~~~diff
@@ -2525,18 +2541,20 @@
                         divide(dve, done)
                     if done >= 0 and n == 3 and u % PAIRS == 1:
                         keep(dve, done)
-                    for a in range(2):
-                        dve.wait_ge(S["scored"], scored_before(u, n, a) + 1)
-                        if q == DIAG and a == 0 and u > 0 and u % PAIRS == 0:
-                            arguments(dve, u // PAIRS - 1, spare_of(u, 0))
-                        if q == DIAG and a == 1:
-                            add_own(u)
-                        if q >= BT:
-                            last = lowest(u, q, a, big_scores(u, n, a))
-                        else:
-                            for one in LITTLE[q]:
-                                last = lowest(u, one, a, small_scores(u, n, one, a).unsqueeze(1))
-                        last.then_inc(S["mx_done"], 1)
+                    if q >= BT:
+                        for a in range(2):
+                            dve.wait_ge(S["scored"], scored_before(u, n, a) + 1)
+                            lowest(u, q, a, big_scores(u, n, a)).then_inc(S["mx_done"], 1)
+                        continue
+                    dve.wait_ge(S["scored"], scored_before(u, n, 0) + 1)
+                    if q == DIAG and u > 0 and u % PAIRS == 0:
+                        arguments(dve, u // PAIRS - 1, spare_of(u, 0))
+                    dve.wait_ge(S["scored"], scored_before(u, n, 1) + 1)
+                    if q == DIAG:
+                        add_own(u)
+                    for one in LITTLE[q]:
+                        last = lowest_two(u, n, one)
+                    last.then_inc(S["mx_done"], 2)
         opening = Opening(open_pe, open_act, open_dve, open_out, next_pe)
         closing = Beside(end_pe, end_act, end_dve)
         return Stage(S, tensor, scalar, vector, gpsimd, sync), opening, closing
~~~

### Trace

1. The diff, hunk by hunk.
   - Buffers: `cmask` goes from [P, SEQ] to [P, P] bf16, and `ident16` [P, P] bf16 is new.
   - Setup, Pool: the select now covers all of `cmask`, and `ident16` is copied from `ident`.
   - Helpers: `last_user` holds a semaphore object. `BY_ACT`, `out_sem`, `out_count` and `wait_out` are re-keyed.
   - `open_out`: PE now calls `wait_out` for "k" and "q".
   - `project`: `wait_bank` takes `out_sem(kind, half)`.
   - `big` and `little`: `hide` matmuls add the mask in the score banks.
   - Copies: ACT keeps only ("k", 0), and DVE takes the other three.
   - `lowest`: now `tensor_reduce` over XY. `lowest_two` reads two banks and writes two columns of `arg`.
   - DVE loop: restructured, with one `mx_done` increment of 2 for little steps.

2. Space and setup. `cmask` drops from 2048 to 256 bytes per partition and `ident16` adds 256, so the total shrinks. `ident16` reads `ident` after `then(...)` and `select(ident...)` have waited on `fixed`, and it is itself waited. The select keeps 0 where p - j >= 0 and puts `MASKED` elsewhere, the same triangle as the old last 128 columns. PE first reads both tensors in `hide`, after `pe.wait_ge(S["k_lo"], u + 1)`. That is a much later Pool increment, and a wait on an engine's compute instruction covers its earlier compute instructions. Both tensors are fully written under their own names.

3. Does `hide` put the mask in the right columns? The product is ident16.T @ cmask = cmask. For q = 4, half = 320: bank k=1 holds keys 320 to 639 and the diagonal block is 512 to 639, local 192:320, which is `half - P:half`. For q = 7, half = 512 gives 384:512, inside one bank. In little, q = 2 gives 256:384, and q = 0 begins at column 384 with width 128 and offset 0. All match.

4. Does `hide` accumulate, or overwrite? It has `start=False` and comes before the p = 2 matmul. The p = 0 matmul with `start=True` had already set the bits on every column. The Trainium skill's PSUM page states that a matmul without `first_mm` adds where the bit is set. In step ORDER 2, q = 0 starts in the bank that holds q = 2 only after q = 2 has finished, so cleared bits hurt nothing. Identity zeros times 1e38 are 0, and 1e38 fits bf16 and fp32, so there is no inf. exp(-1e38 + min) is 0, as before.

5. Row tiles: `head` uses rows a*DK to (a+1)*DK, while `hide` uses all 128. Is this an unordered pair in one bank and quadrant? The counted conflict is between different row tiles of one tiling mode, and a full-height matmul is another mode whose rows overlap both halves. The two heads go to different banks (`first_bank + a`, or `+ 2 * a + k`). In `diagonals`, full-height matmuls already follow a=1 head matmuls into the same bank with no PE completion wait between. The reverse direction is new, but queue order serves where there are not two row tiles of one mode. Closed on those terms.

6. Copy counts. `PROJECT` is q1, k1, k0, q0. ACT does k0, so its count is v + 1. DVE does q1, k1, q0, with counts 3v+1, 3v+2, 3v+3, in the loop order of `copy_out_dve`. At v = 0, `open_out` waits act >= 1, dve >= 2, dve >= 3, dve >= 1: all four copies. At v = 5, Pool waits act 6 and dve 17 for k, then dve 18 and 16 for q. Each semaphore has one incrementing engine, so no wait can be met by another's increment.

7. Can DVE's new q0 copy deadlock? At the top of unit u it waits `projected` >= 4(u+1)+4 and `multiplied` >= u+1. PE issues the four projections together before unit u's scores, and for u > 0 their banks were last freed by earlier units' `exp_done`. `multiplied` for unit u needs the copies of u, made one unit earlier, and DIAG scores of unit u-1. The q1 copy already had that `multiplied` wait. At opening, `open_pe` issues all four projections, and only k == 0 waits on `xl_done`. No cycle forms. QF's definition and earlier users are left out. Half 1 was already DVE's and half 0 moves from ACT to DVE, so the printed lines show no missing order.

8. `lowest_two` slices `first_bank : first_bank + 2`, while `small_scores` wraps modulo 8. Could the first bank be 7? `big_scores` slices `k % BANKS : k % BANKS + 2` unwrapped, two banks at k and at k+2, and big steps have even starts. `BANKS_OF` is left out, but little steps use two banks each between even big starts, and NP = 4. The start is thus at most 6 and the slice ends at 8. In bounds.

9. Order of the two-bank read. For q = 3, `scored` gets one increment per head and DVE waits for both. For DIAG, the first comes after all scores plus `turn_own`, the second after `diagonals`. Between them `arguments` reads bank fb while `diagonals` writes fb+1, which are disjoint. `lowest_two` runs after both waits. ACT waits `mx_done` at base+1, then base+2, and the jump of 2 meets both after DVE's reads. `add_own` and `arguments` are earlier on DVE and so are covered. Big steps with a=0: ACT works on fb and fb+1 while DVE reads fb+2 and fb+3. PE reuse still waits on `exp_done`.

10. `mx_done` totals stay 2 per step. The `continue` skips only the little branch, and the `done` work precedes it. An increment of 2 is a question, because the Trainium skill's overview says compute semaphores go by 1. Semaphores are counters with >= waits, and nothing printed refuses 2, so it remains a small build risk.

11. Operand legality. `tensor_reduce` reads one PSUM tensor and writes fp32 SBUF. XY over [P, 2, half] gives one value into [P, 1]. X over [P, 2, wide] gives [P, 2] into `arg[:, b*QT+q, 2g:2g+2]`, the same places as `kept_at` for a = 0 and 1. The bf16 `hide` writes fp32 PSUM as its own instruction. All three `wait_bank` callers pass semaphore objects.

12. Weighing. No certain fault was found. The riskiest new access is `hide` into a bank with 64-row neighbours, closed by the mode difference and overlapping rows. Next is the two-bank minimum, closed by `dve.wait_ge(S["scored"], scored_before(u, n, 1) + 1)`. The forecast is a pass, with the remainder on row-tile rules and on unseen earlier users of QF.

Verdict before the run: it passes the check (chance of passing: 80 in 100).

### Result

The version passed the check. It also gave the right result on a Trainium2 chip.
·····
Your assignment: Determine which lines above include the word "check", and report those lines in full.

Answer box:
Verdict before the run: it passes the check (chance of passing: 80 in 100).
The version passed the check. It also gave the right result on a Trainium2 chip.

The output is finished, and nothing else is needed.